Elayne en cligna des yeux de surprise. Depuis qu’Egwene s’était volatilisée lors de la rencontre dans le Cœur de la Pierre, elles avaient cherché à la contacter chaque nuit, sans le moindre résultat.

— Rester éveillée ? Nynaeve, c’est mon tour d’y aller. De toute façon, il vaut mieux que ce soit moi, puisque tu ne peux pas canaliser sans être en colère.

Elayne s’avisa soudain que l’aura du saidar enveloppait sa compagne. Il devait en être ainsi depuis un bon moment, comprit-elle. Mais comme si sa tête était bourrée de laine, les pensées et les perceptions y circulaient au ralenti. Et elle sentait à peine la Source Authentique.

— Au fond, si tu y vas, ça ne sera pas plus mal.
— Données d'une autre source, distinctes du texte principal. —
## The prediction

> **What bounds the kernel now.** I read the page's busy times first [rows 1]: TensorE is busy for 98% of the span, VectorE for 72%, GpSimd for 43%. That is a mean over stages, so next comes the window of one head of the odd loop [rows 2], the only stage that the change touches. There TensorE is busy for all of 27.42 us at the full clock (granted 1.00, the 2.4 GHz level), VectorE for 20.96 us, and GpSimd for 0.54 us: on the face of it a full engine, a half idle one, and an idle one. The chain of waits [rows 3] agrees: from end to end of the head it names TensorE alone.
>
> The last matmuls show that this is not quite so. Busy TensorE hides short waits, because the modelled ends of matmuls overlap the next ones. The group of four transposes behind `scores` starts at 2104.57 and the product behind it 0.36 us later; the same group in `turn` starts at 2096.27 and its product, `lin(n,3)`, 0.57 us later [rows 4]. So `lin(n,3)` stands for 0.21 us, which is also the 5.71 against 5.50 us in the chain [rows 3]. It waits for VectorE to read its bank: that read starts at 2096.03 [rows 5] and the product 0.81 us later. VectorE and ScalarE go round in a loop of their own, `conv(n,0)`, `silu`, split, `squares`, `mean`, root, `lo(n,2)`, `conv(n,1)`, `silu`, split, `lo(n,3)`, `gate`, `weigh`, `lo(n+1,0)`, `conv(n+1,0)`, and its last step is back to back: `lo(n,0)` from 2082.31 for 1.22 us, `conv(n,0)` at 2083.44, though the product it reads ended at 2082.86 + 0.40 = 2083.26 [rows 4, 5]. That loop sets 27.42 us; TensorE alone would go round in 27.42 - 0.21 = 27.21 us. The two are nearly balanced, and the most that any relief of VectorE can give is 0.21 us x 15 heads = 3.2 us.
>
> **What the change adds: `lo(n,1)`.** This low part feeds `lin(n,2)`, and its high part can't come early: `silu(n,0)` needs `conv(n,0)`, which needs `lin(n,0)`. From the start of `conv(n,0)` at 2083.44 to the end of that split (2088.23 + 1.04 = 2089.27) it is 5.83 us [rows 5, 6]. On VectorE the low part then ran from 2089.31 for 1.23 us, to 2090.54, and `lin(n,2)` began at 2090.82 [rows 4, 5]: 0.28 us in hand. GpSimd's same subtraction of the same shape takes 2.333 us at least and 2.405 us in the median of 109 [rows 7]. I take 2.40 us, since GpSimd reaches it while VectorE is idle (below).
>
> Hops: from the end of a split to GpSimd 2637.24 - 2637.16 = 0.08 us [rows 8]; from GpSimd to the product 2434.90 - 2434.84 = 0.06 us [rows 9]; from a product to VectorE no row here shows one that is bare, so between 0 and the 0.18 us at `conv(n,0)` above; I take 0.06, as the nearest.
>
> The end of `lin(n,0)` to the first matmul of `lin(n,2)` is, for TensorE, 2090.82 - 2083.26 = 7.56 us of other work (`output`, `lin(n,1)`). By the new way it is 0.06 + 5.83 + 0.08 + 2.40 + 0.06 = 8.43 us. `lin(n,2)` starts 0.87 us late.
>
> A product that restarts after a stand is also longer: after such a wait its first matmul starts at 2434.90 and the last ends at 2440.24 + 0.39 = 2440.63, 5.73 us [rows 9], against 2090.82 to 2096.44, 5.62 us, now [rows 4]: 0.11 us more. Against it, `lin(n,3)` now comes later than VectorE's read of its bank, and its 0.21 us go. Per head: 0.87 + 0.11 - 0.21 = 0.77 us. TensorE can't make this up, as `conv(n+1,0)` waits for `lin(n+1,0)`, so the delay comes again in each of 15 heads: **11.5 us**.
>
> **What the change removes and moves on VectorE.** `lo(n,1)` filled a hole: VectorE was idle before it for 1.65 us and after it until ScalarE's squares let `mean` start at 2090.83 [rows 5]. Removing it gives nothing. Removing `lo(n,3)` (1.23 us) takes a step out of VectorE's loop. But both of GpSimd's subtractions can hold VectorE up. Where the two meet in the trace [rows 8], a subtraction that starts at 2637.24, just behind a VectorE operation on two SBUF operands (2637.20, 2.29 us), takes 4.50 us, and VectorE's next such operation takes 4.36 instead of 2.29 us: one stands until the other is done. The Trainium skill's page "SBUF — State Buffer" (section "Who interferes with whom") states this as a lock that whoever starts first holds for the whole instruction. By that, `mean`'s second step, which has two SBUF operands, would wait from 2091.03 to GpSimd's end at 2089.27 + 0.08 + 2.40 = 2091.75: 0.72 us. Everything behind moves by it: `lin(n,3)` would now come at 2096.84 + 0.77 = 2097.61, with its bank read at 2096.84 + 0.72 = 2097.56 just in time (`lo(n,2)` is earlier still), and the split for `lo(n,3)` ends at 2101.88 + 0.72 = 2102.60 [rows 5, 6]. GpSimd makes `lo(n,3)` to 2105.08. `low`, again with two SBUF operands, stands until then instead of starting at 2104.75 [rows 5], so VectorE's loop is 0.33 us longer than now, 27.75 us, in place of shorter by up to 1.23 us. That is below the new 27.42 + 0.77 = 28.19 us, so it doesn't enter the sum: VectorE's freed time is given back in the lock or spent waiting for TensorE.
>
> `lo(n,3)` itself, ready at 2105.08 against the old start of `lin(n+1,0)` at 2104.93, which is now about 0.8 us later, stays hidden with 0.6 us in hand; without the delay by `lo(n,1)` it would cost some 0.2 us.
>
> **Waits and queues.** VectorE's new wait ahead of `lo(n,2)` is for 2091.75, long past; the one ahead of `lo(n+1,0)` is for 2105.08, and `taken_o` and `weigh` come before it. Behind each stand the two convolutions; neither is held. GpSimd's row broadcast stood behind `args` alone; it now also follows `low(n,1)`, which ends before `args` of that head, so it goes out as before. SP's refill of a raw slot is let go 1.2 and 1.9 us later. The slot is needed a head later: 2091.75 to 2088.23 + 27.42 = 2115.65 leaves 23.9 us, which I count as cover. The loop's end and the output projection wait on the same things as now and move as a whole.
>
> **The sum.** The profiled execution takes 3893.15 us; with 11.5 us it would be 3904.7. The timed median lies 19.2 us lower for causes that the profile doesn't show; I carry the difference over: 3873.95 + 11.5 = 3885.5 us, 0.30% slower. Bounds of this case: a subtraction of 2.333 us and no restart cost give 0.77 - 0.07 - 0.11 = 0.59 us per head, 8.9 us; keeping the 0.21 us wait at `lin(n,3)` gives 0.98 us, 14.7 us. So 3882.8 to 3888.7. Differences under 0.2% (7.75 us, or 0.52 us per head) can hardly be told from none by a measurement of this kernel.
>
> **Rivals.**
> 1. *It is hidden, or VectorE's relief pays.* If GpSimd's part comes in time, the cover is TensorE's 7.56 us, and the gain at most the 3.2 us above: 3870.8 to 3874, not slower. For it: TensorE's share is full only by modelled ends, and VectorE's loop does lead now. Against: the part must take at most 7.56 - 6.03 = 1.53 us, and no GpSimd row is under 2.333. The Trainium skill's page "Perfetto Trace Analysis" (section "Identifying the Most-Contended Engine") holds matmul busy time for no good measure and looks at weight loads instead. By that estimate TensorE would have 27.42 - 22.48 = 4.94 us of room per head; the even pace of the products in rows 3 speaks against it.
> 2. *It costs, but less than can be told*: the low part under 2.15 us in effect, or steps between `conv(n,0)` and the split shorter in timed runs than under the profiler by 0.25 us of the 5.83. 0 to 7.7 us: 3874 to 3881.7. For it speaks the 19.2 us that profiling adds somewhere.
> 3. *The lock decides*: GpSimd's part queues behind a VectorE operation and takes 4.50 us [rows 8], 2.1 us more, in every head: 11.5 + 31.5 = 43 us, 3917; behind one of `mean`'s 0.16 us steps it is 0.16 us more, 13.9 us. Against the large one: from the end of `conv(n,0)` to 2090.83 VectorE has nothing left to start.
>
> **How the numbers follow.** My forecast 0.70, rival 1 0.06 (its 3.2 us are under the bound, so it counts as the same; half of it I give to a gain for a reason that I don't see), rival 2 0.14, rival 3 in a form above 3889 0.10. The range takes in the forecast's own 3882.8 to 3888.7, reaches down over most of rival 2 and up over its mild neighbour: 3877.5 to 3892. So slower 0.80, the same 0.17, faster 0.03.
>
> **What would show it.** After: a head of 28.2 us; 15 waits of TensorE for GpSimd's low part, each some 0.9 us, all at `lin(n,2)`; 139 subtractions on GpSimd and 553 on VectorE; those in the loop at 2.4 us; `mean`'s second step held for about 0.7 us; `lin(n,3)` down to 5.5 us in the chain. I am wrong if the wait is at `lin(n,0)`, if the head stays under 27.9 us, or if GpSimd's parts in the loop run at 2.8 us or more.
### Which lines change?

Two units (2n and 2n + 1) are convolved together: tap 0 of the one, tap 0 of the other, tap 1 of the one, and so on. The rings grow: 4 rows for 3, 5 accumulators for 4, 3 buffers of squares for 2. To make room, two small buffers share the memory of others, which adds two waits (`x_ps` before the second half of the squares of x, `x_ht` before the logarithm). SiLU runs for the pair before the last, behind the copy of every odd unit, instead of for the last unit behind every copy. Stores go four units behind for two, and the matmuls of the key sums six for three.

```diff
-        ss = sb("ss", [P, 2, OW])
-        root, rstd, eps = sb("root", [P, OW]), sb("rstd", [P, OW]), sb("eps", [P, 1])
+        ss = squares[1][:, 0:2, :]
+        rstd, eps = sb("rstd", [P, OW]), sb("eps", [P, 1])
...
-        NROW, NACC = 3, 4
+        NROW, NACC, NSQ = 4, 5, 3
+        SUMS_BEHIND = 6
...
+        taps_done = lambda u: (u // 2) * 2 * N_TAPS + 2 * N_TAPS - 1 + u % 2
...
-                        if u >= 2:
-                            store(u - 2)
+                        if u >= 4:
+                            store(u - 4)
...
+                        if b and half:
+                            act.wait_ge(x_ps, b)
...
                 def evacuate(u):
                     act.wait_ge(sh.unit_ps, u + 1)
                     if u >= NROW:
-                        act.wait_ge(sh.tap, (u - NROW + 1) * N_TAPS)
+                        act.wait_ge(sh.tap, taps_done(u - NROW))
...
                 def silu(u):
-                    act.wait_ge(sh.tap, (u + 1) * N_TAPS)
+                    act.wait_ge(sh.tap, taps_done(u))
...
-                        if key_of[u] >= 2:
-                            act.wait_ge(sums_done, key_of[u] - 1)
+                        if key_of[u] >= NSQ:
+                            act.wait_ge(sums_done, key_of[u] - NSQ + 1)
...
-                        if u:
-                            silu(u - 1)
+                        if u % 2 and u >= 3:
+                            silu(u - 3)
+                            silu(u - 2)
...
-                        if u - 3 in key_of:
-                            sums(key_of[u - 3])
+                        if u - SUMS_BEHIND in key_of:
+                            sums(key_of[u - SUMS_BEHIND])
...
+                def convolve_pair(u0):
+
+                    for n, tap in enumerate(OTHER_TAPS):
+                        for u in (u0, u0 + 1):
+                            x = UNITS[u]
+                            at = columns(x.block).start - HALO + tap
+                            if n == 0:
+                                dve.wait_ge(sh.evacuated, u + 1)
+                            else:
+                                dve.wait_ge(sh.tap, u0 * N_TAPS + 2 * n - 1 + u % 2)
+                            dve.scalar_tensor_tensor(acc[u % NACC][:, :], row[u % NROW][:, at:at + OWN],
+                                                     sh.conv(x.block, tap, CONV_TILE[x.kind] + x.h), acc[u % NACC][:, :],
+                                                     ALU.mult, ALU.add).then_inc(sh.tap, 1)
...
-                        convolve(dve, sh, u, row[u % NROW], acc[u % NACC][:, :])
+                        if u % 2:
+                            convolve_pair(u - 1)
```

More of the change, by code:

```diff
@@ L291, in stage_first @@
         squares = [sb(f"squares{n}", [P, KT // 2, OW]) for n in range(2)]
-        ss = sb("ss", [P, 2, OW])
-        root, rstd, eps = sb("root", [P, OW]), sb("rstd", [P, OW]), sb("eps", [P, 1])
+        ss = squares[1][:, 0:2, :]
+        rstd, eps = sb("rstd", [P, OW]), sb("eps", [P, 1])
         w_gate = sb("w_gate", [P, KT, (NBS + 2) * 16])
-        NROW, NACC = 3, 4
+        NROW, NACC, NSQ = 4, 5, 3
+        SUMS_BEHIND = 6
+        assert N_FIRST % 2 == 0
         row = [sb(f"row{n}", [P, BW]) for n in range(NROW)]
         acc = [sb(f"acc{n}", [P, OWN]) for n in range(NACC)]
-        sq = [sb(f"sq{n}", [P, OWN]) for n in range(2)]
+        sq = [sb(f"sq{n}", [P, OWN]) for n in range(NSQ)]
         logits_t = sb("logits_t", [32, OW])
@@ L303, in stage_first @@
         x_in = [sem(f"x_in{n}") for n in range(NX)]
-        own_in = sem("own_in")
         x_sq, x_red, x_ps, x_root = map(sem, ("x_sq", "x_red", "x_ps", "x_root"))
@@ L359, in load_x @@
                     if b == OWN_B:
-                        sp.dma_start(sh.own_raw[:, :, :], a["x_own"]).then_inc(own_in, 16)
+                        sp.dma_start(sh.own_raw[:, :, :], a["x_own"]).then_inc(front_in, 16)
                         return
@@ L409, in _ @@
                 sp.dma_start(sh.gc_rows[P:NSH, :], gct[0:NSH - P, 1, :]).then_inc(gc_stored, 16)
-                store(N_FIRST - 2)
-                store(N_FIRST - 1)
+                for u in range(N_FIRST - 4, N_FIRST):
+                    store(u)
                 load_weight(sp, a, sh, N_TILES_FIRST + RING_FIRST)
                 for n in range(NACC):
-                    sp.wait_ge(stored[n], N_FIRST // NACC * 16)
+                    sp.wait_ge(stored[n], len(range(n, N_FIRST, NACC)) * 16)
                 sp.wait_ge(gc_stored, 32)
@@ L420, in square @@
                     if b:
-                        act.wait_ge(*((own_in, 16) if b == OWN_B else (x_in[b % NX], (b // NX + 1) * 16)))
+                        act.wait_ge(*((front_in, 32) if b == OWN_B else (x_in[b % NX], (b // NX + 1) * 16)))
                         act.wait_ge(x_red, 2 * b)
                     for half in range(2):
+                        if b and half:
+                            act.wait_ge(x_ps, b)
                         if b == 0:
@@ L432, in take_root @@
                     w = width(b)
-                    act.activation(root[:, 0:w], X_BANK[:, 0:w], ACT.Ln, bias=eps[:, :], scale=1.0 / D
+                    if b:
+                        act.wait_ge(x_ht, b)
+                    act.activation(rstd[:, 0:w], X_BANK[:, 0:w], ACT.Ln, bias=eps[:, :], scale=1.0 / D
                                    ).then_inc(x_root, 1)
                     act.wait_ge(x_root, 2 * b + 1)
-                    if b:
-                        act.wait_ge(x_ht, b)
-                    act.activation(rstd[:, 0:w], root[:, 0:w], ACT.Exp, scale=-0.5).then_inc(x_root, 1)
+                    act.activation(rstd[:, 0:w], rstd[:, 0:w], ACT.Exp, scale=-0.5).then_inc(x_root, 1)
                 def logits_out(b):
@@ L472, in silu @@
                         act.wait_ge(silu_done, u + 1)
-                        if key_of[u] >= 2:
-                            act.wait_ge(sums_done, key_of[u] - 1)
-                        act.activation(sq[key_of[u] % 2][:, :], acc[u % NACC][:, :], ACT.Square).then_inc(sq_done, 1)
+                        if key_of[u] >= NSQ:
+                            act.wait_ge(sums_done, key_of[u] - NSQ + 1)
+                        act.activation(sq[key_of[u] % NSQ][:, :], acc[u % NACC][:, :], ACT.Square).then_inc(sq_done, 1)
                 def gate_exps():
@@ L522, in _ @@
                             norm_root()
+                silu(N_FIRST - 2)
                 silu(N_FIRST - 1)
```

Je ne m’endormirai pas.

Nynaeve plissa dubitativement le front, mais elle finit par acquiescer.

Elayne tenta de l’aider à se dévêtir, mais ses doigts refusèrent de s’embêter avec de si petits boutons. En grommelant des amabilités, l’ancienne Sage-Dame se débrouilla toute seule. Quand elle fut en sous-vêtements, elle ajouta l’anneau de pierre à face unique à la lanière de cuir qu’elle portait autour du cou et où pendait déjà une chevalière d’homme. Celle de Lan. Un bijou que Nynaeve cachait toujours au creux de sa poitrine.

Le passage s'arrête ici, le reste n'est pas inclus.